Его попутчик, опечалованный своими невзгодами, по какому-то наитию догадывался, что это какое-то никчемное ругательство, которое звучало бы в русском просторечье, на языке новинского Жеребячьего Свата Ильи Браги, что-то вроде б: «капец капитализму» или «черт побери тебя!»

А рано утром раздвинулась дверь и опрятная проводница, вся уже в делах, одарила его еще одним словом, которое он понял без перевода – раз и навсегда:

– Тере![5 - Tere – здравствуйте (эст.).]

– Здрасте! – обрадованно ответил залетный пассажир.

И вот, ободренный самой малостью: двумя новыми, доселе неведомыми словами, услышанными в ночном вагоне, новинский отверженец ступил впервые на незнакомую ему землю, где все ему тут было внове и чудно. Начиная уже с вокзала с узкими, будто бойницы, окнами. Сложенный из иссиня-серого плитняка, выломанного когда-то со дна морского, он скорее походил на монастырь-бастион, стоявший на пограничье Времен…
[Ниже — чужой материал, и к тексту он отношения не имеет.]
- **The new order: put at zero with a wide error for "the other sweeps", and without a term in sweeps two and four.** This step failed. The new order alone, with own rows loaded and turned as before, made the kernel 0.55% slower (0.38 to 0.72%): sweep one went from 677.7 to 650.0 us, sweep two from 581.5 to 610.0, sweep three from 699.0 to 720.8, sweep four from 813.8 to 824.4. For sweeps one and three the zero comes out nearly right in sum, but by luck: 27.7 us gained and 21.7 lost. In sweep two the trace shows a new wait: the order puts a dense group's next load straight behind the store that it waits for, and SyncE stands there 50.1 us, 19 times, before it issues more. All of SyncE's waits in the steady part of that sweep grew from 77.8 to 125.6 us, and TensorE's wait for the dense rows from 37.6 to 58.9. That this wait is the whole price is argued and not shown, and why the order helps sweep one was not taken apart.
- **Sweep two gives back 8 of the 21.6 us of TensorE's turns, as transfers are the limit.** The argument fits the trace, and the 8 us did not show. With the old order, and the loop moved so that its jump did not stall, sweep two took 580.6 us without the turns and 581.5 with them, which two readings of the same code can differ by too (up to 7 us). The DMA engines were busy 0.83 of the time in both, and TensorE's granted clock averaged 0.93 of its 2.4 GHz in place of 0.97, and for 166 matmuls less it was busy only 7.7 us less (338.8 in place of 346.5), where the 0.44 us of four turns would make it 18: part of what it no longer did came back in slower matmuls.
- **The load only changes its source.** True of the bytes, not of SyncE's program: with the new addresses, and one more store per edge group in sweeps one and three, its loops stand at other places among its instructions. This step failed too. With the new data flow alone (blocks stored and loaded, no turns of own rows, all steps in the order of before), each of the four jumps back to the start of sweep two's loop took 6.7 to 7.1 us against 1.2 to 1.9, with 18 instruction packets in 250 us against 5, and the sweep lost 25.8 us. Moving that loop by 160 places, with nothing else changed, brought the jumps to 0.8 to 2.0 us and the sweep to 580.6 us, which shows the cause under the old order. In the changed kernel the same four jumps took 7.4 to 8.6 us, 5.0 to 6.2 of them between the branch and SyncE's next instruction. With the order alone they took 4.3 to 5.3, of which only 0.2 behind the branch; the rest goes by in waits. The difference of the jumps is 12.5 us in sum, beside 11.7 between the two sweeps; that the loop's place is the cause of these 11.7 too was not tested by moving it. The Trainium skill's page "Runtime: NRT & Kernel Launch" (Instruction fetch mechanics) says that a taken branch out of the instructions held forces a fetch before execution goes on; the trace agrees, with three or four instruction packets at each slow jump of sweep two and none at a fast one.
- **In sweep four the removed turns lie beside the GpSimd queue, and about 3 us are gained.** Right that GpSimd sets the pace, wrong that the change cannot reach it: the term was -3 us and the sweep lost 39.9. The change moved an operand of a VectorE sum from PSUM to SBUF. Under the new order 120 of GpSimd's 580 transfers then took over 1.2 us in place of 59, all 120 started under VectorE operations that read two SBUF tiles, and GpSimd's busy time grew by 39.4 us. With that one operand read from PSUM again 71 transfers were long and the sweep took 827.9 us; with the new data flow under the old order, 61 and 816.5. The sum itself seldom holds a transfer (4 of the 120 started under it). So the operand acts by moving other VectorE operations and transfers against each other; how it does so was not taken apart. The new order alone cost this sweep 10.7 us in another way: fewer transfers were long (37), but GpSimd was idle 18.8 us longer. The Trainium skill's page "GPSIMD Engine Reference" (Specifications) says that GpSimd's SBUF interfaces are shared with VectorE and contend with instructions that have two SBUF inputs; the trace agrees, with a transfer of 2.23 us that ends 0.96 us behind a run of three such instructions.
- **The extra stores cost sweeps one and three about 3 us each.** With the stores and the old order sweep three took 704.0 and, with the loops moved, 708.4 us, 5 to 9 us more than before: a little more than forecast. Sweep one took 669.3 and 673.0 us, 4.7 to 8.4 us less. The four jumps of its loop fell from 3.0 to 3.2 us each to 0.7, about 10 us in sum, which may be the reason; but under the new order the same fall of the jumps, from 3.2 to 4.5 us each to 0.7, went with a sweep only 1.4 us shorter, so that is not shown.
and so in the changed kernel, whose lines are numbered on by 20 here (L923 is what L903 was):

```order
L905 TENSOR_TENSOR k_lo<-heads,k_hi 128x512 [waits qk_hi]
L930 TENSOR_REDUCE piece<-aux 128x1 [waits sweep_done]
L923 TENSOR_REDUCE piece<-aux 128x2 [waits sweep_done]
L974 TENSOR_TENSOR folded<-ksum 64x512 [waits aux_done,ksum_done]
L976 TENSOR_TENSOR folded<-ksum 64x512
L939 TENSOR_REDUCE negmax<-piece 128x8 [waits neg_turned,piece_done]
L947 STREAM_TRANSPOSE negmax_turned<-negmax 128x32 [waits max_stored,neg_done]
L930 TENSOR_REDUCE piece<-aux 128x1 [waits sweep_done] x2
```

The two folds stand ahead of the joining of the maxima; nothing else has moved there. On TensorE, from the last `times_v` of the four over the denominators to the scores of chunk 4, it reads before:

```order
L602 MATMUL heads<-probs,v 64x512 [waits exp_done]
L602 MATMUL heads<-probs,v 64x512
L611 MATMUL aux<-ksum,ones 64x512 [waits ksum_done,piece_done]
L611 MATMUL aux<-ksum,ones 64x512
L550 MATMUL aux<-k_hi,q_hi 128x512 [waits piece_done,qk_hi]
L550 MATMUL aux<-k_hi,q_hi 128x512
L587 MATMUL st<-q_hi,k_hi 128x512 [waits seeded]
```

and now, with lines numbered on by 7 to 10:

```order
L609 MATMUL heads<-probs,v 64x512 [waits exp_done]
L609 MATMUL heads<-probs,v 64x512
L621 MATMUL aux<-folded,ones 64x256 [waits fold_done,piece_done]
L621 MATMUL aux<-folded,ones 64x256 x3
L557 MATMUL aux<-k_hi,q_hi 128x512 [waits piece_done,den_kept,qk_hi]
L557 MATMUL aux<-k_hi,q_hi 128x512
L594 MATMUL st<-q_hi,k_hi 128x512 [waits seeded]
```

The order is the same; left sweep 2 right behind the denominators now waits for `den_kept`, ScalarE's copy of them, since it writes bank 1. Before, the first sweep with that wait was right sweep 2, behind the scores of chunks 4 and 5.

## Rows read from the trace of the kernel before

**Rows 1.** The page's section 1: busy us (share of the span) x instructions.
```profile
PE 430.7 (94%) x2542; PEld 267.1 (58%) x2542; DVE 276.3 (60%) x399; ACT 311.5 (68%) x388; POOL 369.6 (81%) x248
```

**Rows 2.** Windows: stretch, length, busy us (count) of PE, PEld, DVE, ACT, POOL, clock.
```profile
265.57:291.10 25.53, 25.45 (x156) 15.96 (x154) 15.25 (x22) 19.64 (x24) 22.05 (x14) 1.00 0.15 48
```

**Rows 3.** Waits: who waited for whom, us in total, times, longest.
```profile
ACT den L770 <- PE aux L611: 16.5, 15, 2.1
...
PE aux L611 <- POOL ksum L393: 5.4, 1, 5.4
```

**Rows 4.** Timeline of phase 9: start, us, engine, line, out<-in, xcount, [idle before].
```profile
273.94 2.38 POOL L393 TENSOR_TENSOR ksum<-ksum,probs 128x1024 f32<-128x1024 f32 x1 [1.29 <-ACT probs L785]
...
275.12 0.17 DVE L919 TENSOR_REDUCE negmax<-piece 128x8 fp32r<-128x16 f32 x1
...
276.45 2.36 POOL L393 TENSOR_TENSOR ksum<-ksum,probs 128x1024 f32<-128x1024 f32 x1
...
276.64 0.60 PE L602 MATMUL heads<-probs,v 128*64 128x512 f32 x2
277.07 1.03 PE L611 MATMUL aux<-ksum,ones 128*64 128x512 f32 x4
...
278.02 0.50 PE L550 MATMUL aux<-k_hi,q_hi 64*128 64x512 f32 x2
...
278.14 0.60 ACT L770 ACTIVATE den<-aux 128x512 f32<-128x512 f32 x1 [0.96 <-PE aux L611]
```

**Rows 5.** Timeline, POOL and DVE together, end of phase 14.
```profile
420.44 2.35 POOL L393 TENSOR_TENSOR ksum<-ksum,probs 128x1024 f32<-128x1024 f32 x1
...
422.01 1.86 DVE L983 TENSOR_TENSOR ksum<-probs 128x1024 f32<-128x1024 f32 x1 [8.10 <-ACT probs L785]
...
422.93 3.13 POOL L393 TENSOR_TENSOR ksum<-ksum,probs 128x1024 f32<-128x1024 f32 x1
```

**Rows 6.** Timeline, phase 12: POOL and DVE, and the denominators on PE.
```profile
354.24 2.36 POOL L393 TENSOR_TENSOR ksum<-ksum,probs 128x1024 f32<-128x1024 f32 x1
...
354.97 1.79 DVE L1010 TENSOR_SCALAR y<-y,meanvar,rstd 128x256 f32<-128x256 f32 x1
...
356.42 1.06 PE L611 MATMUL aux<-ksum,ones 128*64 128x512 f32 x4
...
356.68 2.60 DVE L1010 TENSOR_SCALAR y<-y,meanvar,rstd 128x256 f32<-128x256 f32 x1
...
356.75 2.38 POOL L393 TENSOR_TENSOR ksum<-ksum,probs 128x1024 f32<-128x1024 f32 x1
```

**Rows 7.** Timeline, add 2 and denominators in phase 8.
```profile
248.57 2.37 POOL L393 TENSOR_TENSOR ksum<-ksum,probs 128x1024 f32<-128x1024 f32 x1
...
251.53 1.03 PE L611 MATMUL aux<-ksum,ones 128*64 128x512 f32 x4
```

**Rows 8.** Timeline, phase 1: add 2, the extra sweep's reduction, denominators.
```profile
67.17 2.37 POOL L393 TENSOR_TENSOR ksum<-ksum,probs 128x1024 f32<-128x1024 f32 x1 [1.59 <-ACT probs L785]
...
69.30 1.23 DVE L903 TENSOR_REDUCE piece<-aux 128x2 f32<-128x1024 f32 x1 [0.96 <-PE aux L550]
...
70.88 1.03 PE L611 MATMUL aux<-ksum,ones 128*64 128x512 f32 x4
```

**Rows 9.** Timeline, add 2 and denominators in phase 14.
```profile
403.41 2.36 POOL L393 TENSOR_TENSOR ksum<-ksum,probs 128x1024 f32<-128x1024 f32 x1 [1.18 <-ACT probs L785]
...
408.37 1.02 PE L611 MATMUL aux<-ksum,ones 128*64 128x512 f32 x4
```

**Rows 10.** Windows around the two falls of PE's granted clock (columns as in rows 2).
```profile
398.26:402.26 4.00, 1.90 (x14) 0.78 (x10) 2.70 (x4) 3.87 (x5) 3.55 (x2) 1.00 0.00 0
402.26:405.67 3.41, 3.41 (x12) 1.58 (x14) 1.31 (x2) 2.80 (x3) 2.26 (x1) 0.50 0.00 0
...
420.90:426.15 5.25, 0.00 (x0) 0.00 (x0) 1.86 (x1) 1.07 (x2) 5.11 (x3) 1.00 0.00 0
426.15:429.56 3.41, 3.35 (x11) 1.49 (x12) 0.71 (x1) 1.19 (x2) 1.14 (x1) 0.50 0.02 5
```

Напротив, над привокзальной площадью, величественно возвышалась, как погляделось ему на свежий глаз, бровасто-зеленобородая голова, не то дядьки Черномора, не то Нептуна, отдыхавшего над привокзальем, греясь на солнышке после морских пучин. И вот с ним-то, незнамо с кем, и подвигло незваного гостя «поздоровкаться» на местном языке:

– Тере!

– Тере, тере!! – весело отозвался проходивший мимо вразвалочку белобрысый парень, по своему простодушию, как и он, деревенщина. Он круто шагнул к Ионе и с жаром заговорил с ним. А догадавшись, что тот не разумеет его слов, перешел на русский язык с мягким акцентом:

– Извини, друг… Я – моряк дальнего плаванья. У нас есть такой стародавний обычай: по приходу из долгого рейса рыбак, того, кто с ним на берегу первым поздоровается на улице, должен угостить от души! Вот я и буду из тех пахарей моря… Только что пришли в порт. Ребята разбежались-разъехались по домам, а я торчу-скучаю на вокзале. Жду автобус, чтобы поехать на аэродром, а оттуда уже вылететь к себе на остров. Я островитянин.